[Records from a dataset]

□ □ □

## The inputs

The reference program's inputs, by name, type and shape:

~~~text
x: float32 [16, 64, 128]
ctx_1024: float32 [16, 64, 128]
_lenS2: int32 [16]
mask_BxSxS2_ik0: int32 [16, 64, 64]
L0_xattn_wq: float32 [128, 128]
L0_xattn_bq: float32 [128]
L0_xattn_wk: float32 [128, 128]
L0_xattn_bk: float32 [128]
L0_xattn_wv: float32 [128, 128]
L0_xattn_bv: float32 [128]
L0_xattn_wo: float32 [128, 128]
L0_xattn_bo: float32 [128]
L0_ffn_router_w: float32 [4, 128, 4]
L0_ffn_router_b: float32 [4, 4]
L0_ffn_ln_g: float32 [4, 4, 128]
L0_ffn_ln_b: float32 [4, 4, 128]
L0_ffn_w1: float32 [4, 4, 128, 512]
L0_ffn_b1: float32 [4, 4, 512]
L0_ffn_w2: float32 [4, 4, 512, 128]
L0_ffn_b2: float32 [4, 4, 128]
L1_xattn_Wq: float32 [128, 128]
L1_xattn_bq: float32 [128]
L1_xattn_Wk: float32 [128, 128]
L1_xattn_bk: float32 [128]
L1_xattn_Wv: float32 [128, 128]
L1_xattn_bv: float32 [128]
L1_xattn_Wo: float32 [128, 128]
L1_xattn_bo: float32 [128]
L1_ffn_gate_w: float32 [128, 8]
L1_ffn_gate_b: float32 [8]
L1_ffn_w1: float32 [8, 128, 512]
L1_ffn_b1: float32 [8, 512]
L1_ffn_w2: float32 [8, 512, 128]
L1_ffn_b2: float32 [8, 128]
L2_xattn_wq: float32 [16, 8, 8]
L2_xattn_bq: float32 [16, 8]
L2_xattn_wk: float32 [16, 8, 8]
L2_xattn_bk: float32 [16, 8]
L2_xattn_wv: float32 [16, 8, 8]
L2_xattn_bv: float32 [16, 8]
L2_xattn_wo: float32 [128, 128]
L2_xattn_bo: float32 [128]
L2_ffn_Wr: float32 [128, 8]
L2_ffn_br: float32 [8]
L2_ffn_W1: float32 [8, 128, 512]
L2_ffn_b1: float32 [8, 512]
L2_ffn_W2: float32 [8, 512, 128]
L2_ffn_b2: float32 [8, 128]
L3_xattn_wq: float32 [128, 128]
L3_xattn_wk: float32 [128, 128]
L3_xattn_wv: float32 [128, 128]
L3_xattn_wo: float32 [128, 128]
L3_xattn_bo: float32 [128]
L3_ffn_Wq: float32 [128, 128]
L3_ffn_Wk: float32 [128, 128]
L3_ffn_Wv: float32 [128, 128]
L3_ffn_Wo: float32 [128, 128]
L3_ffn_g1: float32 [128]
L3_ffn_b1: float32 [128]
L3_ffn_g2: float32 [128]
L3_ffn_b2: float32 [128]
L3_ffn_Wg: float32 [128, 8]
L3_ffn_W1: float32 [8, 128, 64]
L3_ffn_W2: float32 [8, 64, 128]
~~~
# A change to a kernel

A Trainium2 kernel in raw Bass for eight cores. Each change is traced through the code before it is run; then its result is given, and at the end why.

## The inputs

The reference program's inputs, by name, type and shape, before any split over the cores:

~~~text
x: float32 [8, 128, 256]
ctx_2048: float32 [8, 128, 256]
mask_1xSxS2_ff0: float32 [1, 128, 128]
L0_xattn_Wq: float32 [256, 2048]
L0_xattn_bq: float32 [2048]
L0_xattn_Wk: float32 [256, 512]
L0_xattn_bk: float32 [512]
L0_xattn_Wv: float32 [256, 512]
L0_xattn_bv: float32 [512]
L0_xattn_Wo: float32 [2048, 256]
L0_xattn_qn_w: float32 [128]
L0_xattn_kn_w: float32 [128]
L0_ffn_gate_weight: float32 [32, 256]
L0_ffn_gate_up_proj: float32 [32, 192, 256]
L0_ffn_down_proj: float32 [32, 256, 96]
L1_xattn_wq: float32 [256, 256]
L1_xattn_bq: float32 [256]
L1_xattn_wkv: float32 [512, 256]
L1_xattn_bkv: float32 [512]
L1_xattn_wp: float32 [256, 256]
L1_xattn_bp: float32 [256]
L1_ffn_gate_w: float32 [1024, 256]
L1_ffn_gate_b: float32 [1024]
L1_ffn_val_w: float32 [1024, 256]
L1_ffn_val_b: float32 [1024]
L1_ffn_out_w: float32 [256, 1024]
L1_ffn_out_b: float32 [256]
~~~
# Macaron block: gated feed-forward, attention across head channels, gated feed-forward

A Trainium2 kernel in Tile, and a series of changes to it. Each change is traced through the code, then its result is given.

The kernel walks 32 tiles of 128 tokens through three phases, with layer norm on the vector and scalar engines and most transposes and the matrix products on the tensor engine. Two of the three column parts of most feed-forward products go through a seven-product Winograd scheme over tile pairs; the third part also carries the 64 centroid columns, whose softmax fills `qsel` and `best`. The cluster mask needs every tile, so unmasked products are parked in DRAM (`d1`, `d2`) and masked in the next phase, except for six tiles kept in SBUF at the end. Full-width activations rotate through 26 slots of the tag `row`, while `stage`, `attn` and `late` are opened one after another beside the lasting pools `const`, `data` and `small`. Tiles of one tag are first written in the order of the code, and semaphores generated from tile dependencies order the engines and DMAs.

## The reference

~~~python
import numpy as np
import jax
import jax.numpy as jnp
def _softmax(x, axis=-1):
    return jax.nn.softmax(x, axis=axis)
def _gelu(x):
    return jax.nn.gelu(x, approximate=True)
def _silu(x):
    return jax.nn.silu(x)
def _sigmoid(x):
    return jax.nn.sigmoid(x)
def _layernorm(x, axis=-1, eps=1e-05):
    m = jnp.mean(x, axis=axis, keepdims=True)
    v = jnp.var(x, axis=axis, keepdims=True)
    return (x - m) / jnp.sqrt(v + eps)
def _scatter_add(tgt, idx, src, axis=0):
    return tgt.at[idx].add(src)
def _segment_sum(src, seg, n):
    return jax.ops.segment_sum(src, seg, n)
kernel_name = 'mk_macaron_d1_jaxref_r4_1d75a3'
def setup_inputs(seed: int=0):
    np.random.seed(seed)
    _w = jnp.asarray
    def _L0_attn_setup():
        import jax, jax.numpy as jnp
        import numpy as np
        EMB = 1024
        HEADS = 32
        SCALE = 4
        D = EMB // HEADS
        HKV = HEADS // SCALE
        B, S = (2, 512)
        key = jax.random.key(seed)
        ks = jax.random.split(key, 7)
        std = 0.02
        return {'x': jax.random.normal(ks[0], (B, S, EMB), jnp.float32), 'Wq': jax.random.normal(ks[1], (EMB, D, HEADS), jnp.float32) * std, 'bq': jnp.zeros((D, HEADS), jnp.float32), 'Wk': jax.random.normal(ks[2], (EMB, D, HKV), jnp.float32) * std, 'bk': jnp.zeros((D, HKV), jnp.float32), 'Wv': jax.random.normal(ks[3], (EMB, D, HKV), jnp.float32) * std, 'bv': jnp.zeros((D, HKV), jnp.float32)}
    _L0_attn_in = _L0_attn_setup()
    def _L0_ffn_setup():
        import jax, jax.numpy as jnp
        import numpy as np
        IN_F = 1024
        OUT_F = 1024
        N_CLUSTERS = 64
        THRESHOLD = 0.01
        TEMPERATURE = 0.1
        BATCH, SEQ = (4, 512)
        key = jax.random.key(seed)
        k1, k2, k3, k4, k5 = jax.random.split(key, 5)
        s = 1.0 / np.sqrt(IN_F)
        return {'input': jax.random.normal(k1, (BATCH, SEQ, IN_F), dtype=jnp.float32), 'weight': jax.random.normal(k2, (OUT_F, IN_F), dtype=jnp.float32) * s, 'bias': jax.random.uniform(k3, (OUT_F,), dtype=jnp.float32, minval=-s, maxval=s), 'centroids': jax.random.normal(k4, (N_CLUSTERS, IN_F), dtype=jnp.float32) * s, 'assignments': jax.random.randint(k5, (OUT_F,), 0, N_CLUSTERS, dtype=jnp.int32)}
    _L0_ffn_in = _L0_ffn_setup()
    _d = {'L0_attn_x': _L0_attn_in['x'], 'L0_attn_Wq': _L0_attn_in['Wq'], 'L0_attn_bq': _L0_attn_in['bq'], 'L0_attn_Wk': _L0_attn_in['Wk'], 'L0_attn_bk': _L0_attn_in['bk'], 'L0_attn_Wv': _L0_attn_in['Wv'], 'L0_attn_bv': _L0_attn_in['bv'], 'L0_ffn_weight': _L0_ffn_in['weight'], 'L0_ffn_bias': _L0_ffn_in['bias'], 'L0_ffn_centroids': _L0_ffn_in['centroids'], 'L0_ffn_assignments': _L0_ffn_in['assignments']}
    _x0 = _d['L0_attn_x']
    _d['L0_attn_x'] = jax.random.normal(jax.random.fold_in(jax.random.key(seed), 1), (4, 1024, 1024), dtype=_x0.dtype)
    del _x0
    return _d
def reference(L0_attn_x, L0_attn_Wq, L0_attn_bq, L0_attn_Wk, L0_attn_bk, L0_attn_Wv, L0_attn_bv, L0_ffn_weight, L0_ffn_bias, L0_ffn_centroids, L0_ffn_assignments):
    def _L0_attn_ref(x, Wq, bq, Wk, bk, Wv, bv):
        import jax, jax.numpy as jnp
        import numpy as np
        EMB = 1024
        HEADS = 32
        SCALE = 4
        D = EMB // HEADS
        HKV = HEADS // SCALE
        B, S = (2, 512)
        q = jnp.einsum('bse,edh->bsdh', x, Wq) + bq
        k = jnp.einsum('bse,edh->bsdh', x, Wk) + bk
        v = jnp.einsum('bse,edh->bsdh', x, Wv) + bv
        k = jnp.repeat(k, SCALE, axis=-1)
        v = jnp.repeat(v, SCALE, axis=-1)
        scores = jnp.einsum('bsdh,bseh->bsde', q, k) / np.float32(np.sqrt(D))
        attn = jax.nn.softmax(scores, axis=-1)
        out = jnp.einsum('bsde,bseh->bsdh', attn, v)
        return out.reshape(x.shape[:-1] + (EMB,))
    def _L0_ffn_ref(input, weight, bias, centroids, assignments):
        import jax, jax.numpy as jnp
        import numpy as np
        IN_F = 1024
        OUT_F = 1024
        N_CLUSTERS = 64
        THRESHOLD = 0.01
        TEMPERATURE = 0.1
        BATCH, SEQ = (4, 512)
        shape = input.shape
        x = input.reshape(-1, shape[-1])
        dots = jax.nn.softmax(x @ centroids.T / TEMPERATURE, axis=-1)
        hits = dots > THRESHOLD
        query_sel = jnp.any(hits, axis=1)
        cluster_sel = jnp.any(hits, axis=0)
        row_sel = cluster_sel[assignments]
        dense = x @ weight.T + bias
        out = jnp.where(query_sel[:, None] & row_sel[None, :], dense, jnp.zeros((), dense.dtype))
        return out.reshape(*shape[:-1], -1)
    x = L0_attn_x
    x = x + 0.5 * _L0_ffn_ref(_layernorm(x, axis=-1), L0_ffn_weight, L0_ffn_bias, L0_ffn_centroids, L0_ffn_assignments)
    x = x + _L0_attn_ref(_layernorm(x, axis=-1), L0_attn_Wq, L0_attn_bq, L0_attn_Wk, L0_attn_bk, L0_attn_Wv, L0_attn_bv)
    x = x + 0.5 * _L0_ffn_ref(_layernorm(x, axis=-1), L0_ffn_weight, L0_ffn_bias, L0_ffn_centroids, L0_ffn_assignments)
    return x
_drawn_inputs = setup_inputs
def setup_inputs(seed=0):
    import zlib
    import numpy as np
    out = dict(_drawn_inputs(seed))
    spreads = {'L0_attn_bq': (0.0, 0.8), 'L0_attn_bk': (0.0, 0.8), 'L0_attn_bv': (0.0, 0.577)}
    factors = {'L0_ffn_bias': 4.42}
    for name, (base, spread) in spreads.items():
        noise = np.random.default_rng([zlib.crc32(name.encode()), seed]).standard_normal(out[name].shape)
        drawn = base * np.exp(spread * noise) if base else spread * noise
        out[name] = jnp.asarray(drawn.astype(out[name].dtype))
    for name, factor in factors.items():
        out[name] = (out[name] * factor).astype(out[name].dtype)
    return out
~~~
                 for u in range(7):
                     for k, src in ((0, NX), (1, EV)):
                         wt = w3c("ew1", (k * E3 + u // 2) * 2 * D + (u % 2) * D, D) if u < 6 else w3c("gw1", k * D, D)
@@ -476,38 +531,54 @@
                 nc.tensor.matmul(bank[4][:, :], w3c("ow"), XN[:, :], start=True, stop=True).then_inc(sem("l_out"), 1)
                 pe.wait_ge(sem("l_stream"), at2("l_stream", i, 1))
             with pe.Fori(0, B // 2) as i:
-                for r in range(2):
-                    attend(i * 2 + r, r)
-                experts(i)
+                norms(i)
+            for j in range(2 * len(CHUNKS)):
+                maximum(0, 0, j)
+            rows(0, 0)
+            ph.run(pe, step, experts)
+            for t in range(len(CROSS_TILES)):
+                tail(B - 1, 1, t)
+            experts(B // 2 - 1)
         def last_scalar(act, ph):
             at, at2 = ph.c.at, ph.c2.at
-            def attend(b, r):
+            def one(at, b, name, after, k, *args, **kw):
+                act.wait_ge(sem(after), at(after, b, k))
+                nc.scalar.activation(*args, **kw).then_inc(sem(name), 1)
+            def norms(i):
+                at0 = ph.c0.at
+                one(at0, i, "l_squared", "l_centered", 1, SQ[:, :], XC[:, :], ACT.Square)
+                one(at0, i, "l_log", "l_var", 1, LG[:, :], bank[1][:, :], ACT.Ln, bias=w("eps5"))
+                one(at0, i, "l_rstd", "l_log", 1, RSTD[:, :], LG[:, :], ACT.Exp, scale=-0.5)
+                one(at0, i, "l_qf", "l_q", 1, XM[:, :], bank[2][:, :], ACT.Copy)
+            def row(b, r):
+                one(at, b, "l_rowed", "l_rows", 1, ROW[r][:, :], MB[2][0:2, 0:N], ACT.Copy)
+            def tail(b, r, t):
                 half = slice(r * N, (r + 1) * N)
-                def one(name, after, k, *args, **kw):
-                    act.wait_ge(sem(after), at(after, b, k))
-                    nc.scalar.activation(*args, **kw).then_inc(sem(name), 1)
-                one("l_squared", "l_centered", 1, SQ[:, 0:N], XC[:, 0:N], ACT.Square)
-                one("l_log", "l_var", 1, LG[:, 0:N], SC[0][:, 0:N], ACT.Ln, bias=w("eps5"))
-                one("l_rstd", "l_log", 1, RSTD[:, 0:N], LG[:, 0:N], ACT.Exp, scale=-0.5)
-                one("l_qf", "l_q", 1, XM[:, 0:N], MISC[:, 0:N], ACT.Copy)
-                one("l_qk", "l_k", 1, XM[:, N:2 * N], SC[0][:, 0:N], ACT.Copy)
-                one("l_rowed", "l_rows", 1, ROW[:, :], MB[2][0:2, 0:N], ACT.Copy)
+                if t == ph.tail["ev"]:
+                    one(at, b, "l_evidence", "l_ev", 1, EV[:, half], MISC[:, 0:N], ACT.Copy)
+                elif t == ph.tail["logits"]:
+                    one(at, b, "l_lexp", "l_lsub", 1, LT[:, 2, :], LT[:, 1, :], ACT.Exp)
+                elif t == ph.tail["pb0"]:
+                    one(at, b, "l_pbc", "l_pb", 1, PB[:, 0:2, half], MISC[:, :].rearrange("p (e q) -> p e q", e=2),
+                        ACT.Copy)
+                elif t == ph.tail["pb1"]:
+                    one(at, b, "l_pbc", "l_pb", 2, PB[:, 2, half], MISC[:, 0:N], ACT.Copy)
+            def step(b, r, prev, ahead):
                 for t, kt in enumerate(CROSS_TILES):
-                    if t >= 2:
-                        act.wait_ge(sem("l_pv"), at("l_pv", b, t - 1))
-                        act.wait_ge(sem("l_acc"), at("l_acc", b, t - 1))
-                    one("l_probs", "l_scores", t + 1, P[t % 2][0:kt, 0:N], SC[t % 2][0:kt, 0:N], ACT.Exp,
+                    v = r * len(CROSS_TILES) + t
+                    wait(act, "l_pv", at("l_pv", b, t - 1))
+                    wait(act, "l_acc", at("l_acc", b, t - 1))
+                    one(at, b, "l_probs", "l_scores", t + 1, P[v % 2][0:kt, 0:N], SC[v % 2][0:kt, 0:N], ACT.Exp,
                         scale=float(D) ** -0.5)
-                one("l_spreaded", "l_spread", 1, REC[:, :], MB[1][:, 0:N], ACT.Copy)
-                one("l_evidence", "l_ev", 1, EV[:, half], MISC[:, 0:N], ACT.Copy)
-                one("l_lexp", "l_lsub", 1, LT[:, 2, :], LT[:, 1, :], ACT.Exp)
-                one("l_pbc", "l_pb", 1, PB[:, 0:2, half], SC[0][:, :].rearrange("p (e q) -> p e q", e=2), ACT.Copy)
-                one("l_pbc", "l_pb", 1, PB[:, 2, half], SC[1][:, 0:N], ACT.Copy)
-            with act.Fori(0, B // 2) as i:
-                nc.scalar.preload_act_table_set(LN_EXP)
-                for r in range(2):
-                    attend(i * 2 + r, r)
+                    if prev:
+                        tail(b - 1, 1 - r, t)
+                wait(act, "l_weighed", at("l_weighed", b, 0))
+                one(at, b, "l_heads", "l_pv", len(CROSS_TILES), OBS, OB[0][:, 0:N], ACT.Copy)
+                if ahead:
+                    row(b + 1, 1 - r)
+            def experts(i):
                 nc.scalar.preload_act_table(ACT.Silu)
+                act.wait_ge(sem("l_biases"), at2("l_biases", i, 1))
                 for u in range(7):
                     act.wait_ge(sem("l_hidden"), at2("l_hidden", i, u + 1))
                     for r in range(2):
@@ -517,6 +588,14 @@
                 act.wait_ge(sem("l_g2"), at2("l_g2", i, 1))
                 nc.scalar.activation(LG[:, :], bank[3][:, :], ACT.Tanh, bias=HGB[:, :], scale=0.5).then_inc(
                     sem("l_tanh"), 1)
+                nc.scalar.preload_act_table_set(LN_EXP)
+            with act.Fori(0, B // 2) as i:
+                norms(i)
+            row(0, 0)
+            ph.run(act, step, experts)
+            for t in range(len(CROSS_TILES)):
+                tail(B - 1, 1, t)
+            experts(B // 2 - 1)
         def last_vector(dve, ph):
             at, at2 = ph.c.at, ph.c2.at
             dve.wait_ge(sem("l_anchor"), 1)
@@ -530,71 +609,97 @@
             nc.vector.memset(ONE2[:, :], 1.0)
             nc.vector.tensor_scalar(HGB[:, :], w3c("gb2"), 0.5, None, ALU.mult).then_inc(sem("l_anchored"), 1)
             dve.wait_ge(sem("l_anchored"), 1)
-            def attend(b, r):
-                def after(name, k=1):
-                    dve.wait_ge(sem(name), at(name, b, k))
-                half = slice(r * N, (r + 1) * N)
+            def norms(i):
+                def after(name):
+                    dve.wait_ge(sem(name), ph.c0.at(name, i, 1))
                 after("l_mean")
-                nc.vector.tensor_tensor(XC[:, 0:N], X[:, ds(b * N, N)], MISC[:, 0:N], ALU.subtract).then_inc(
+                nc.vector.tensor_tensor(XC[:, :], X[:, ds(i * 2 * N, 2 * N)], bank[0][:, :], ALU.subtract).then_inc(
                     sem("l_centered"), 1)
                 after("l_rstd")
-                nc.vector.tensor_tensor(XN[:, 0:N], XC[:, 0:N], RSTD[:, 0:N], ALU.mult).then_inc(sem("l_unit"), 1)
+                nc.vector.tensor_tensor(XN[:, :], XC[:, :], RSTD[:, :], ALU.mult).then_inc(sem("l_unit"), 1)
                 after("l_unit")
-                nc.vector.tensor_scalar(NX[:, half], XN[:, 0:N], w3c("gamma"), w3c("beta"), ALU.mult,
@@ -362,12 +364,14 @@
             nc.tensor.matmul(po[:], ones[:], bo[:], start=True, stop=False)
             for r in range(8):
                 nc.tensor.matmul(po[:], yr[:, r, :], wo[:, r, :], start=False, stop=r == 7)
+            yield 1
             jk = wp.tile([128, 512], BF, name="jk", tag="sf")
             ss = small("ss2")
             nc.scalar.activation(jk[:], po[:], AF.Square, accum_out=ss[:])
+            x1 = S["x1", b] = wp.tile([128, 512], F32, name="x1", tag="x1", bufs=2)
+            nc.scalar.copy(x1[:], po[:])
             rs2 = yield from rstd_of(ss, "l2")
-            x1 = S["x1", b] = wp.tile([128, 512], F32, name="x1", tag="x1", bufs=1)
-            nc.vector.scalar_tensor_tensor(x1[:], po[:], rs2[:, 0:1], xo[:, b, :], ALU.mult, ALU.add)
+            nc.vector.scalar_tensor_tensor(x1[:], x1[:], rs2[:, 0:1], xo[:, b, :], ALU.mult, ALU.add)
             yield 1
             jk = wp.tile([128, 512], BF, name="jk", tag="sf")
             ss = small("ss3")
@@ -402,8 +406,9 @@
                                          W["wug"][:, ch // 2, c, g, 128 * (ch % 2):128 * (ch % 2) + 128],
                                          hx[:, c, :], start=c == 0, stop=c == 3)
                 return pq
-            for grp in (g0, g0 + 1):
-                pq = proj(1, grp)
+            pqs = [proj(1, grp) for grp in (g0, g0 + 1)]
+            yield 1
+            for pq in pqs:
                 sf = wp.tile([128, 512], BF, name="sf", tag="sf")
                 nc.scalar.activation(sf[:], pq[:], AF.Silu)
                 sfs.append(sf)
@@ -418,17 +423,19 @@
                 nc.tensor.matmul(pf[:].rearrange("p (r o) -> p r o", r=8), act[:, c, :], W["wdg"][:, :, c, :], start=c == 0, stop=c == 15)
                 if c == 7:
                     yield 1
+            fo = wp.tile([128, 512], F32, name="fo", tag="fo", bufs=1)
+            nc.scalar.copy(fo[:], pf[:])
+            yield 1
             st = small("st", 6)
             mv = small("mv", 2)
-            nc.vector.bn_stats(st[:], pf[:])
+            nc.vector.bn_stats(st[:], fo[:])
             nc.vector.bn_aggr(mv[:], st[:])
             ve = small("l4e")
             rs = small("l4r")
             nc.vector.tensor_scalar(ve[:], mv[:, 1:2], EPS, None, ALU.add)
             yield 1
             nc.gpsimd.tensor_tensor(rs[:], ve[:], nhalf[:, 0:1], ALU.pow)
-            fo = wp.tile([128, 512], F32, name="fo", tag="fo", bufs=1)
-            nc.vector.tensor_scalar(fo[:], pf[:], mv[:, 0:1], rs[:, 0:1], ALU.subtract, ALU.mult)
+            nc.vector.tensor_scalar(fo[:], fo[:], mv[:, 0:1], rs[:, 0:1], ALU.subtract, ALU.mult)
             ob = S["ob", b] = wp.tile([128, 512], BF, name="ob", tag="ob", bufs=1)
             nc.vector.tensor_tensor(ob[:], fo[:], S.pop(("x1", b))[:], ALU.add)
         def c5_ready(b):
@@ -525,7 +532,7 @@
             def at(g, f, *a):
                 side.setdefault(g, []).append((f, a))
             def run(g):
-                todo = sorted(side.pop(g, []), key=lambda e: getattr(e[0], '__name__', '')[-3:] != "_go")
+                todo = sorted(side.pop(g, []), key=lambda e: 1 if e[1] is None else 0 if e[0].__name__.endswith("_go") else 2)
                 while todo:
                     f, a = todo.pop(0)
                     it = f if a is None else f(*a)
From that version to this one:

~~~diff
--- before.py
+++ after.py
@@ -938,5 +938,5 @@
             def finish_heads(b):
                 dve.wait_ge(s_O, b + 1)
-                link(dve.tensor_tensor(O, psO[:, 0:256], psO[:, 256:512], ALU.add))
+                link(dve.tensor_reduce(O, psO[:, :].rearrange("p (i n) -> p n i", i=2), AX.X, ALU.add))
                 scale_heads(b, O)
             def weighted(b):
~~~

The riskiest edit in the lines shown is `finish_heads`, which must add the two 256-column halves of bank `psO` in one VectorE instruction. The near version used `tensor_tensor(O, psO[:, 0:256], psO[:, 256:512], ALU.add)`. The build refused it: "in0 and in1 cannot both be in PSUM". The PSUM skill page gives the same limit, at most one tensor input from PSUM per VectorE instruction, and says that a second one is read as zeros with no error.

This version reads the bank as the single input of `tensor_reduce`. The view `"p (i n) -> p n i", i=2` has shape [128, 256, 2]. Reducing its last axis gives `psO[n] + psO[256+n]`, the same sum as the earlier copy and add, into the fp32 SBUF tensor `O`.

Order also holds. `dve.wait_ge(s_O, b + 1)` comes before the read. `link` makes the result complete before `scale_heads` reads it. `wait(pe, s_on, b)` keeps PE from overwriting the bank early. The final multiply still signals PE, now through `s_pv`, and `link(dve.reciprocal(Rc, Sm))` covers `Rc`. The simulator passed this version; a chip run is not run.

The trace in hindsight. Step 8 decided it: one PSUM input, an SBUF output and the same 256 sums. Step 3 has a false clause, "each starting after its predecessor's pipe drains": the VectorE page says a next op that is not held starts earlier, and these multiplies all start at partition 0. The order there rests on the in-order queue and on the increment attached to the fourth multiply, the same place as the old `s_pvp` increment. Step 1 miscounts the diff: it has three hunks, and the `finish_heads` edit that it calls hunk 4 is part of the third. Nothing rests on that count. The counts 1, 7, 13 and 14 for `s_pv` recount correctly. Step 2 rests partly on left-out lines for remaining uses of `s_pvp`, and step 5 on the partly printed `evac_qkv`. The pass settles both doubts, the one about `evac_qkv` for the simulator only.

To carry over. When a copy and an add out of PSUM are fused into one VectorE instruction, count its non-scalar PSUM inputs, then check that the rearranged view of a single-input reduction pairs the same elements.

□ □ □

EXERCISE → Lines holding the word "asarray" are the answer; copy each one from the records above.

ANSWER FOR THE TASK →
    _w = jnp.asarray
        out[name] = jnp.asarray(drawn.astype(out[name].dtype))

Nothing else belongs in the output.